Distribution and frequency of the mutations causing the complex phenotypes distributed per exon.

Exon	Unique mutations	% unique mutations	Total mutations	% total mutations	Protein exon length	Total frequency normalized by exon length
1	11	23.91	21	30.43	119	25.58
2	8	17.39	11	15.94	52	30.66
3	1	2.17	2	2.90	42	6.90
4	0	0	0	0	57	0
5	2	4.35	2	2.90	42	6.90
6	4	8.70	5	7.25	73	9.93
7	4	8.70	6	8.70	73	11.91
8	4	8.70	7	10.14	36	28.18
9	5	10.87	7	10.14	40	25.36
10	2	4.35	2	2.90	30	9.66
11	5	10.87	6	8.70	80	10.87
12	0	0	0	0	9	0
TOT	46		69

Figure 1.

Causative missense mutations in the context of the lamin A/C protein organization and related overlapping syndromes.

Discussion

We report a meta-analysis describing the clinical features of all overlapping syndromes related to dominant LMNA gene mutations so far published and the possible relationship with the underlying genetic alterations. We identified at least 14 different overlapping syndromes due to dominant mutations on the Lamin A/C gene. As shown in tables 1 and 2, LMNA gene mutations may be associated to complex phenotypes obtained by the variable association of different phenotypes including metabolism disturbances, premature ageing syndromes, dermatologic changes, skeletal and cardiac compromise, nervous system alterations. The most frequent overlapping syndrome linked to LMNA gene alterations is the association between metabolic alterations and skeletal and/or cardiac involvement caused by inframe mutations spread throughout the gene. It is likely that the pathogenic mechanism underlying this condition is the poison peptide effect: as a matter of fact, all the mutations so far identified alter the biochemical properties of A type lamins, either perturbing their stability or modifying the possible interactions with the numerous binding partners (54).
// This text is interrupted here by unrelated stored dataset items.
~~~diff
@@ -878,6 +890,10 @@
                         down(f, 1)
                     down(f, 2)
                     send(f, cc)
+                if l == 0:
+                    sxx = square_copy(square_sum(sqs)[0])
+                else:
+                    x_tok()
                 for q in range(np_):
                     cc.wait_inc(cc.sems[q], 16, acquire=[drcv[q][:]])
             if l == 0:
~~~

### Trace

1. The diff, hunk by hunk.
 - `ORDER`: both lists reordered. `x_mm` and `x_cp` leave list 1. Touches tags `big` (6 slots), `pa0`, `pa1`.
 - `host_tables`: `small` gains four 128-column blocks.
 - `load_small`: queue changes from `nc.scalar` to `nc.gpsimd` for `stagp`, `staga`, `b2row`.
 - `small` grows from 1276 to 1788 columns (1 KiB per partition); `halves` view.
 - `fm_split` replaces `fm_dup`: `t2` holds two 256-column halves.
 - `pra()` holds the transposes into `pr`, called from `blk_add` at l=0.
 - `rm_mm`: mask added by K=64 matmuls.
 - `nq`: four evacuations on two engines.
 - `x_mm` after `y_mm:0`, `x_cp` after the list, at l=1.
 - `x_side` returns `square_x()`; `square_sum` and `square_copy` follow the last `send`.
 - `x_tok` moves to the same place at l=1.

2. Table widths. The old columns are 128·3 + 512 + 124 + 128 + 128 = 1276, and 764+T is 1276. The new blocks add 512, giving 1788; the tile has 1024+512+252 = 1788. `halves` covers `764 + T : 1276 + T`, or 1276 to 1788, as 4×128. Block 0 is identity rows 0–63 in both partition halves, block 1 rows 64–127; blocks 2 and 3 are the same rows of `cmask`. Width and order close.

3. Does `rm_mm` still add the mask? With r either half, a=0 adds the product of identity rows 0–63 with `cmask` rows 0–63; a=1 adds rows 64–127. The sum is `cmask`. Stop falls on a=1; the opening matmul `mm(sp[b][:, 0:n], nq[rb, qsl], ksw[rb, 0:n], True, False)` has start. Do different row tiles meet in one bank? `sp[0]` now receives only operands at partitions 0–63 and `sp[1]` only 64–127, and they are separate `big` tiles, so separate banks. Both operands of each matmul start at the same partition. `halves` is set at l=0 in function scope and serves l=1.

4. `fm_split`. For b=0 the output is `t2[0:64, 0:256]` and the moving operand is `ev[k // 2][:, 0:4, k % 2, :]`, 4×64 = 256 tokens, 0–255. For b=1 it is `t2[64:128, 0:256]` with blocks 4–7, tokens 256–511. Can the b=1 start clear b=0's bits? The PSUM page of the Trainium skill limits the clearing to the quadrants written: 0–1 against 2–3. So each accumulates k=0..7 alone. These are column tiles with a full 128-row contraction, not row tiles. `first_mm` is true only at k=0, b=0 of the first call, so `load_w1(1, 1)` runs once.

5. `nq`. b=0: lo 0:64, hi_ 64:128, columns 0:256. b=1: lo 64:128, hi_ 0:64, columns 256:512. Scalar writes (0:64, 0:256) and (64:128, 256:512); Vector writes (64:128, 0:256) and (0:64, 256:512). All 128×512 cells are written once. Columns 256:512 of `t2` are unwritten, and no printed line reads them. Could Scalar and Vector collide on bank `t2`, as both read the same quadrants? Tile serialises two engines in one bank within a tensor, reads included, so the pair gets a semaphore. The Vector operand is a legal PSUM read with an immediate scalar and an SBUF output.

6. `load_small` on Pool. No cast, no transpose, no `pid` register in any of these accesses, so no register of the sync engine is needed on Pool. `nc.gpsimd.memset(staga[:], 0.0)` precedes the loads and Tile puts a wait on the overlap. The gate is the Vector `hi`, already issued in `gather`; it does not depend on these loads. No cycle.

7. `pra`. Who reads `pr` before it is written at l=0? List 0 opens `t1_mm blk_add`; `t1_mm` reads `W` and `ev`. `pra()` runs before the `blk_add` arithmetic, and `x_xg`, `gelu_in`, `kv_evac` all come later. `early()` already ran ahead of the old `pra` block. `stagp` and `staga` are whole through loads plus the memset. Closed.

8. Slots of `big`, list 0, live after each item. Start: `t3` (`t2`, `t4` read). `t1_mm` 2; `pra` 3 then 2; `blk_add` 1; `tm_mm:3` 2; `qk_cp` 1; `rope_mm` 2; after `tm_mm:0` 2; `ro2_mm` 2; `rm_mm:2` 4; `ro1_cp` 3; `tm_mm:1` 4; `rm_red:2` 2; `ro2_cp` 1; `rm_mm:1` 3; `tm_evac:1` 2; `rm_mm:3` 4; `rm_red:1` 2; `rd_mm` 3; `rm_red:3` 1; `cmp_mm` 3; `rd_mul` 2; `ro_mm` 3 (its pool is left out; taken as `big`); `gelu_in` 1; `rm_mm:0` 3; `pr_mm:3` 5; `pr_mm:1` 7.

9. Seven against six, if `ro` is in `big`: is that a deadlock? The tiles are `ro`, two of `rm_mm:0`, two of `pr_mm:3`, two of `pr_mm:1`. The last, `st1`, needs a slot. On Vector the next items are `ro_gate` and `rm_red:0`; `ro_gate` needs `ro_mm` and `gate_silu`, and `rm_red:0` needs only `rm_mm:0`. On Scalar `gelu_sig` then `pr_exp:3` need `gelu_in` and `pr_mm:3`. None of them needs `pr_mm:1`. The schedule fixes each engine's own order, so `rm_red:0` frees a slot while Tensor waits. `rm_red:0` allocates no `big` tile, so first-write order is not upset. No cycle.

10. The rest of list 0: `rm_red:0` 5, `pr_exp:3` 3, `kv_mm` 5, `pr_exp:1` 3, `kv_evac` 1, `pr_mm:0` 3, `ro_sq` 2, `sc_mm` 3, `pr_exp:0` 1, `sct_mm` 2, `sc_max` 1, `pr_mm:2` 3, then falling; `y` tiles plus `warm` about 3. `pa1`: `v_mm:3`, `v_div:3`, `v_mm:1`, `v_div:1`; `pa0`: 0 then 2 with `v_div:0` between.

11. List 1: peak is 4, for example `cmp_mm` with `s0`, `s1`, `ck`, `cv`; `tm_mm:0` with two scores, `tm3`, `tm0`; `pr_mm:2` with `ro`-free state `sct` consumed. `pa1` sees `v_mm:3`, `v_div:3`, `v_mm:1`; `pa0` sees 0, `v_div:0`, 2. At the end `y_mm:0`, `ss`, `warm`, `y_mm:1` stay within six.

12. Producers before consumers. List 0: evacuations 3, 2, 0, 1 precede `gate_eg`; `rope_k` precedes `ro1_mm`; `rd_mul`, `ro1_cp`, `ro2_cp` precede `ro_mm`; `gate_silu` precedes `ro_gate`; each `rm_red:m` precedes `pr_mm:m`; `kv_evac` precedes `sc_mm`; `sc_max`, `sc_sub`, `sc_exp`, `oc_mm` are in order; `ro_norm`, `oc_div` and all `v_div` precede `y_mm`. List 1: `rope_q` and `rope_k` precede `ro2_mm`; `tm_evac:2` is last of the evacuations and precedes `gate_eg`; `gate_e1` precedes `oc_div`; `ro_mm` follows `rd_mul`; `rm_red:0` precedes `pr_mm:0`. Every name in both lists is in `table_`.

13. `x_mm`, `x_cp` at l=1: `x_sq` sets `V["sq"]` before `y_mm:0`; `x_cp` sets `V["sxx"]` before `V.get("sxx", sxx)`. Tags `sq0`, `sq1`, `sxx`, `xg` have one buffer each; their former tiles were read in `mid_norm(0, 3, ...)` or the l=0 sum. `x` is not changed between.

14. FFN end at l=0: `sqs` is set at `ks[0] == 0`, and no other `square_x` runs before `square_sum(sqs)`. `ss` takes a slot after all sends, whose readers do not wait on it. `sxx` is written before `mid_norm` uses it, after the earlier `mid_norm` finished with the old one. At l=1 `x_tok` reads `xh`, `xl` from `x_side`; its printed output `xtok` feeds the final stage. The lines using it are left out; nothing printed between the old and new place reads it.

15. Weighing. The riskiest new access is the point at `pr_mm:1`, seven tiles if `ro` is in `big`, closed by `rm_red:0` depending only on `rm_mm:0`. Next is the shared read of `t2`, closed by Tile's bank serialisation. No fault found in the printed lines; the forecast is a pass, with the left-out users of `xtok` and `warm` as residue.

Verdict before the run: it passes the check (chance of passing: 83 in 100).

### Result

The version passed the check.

The overlapping syndrome characterized by the association of skeletal and/or cardiac compromise with neuropathy and inconstant dermatologic abnormalities are caused by mutations spread throughout the gene; a possible pathogenic effect should be either a dominant negative or even a haploinsufficiency secondary to the production of un unstable mRNA or of a mutated protein, lacking the typical structure of intermediate filaments. For the third and fourth group of complex phenotypes, obtained by the variable association among muscle and/or heart disease, peripheral neuropathy, metabolism disturbances and concomitant presence of lipodystrophy, the few reports so far published do not consent any final correlation. However, the presence of either missense or silent mutations suggest that a dominant negative effect may play a major role in the pathogenesis of these two entities. For overlapping syndromes with variable association of MADA/bones alterations, metabolism abnormalities and premature ageing syndromes and other clinical entities such as dermatologic abnormalities, skeletal and/or cardiac diseases, the paucity of reports again do not consent any correlation with the mutation's position. Furthermore any direct correlation between clinical manifestations and LMNA gene mutations is hampered by the pleiotropic effect possibly exerted by Lamin A/C gene mutations (17-18, 36, 39, 53, 55, 69-70).

However, we can speculate that overlapping syndromes are mostly associated to inframe mutations able to alter the stability of A type lamins and the interactions with the numerous partners (54), causing a perturbation of the physiologic processes regulated by lamins on the different tissues. These data contribute to further improve the understanding of the pathogenic mechanisms of laminopathies.